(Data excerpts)
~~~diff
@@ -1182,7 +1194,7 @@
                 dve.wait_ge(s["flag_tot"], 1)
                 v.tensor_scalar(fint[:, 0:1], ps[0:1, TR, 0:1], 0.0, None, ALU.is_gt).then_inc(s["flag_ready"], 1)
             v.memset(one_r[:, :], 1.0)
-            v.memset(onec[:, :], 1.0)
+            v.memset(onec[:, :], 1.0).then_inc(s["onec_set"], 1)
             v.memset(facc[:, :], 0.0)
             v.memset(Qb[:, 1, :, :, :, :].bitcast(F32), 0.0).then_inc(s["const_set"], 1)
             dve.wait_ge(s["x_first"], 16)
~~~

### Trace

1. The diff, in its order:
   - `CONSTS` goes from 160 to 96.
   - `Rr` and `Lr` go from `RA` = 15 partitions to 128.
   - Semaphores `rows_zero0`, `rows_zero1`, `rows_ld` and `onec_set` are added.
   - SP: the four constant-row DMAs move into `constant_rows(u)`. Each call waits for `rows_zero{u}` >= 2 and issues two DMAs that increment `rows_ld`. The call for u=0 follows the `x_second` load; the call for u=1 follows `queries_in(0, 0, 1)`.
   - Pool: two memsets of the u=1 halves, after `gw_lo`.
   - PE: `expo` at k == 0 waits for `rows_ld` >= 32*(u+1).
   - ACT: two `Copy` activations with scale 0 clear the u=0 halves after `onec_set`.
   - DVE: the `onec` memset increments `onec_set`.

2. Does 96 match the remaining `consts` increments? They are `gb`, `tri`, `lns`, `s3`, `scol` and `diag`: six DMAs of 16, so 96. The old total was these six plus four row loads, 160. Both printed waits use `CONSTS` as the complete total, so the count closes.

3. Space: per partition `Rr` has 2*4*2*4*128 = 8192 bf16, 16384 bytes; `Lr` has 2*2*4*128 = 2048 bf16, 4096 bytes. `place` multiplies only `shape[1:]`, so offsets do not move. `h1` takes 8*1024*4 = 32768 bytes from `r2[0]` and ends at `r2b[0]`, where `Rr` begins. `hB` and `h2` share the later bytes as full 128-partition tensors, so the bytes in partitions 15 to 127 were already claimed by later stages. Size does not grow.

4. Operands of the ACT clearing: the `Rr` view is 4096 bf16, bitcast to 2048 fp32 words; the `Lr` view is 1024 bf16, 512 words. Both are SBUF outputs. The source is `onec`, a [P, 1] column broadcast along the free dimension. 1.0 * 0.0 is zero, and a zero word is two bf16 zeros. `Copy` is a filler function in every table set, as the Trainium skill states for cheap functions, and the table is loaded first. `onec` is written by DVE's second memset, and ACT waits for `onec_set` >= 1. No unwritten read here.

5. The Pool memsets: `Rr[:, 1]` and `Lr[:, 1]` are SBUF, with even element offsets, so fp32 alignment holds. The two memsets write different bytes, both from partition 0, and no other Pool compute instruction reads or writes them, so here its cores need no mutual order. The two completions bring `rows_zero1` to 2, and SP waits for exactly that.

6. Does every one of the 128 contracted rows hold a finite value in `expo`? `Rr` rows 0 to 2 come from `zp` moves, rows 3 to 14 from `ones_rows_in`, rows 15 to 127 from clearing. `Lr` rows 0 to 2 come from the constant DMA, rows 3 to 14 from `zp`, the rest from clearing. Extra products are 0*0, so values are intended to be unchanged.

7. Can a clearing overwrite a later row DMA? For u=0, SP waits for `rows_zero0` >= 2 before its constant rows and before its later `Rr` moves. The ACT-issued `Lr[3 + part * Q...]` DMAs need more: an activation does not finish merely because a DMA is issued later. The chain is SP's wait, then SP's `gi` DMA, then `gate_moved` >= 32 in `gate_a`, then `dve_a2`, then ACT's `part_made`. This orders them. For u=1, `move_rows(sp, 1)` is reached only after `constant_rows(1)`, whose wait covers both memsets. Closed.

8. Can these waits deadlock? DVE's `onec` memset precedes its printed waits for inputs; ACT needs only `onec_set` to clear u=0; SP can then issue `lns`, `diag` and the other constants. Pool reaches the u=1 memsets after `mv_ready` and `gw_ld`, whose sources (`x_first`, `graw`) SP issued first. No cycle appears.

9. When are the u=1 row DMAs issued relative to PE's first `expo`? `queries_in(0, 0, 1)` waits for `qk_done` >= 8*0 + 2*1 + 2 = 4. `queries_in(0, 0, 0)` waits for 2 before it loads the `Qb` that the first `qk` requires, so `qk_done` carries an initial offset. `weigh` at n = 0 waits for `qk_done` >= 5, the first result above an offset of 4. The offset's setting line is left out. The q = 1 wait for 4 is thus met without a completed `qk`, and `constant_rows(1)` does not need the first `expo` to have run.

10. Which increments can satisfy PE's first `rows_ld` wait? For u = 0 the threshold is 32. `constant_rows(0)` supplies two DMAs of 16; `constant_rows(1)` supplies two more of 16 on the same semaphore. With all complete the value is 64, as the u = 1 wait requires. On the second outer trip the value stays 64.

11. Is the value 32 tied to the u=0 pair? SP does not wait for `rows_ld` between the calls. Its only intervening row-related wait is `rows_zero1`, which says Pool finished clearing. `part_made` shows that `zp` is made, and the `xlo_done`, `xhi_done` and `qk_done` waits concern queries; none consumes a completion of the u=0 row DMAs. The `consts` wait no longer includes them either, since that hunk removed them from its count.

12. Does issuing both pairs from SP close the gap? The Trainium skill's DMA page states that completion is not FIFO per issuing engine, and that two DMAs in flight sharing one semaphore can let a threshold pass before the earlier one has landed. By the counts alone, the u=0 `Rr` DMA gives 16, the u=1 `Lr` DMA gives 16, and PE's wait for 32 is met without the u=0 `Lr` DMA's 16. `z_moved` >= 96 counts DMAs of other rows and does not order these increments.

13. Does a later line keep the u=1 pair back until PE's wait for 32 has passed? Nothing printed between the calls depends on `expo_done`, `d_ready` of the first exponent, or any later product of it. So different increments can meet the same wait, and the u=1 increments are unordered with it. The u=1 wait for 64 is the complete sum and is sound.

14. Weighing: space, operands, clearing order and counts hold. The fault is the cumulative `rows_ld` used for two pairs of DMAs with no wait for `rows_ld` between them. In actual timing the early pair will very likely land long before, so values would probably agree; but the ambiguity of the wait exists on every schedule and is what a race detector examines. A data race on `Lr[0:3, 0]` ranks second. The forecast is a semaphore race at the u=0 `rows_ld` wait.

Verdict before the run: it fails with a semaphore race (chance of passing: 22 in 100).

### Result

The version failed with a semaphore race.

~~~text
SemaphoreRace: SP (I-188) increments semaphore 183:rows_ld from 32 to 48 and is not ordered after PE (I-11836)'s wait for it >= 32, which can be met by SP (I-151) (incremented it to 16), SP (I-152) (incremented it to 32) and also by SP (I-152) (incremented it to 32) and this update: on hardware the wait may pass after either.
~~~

:: Activity ::
Starting with the line that holds "k == 0 waits" and ending with the line that holds "5. The Pool", retype every line in the data above exactly, and nothing else.

:: Task result ::
   - PE: `expo` at k == 0 waits for `rows_ld` >= 32*(u+1).
   - ACT: two `Copy` activations with scale 0 clear the u=0 halves after `onec_set`.
   - DVE: the `onec` memset increments `onec_set`.

2. Does 96 match the remaining `consts` increments? They are `gb`, `tri`, `lns`, `s3`, `scol` and `diag`: six DMAs of 16, so 96. The old total was these six plus four row loads, 160. Both printed waits use `CONSTS` as the complete total, so the count closes.

3. Space: per partition `Rr` has 2*4*2*4*128 = 8192 bf16, 16384 bytes; `Lr` has 2*2*4*128 = 2048 bf16, 4096 bytes. `place` multiplies only `shape[1:]`, so offsets do not move. `h1` takes 8*1024*4 = 32768 bytes from `r2[0]` and ends at `r2b[0]`, where `Rr` begins. `hB` and `h2` share the later bytes as full 128-partition tensors, so the bytes in partitions 15 to 127 were already claimed by later stages. Size does not grow.

4. Operands of the ACT clearing: the `Rr` view is 4096 bf16, bitcast to 2048 fp32 words; the `Lr` view is 1024 bf16, 512 words. Both are SBUF outputs. The source is `onec`, a [P, 1] column broadcast along the free dimension. 1.0 * 0.0 is zero, and a zero word is two bf16 zeros. `Copy` is a filler function in every table set, as the Trainium skill states for cheap functions, and the table is loaded first. `onec` is written by DVE's second memset, and ACT waits for `onec_set` >= 1. No unwritten read here.

5. The Pool memsets: `Rr[:, 1]` and `Lr[:, 1]` are SBUF, with even element offsets, so fp32 alignment holds. The two memsets write different bytes, both from partition 0, and no other Pool compute instruction reads or writes them, so here its cores need no mutual order. The two completions bring `rows_zero1` to 2, and SP waits for exactly that.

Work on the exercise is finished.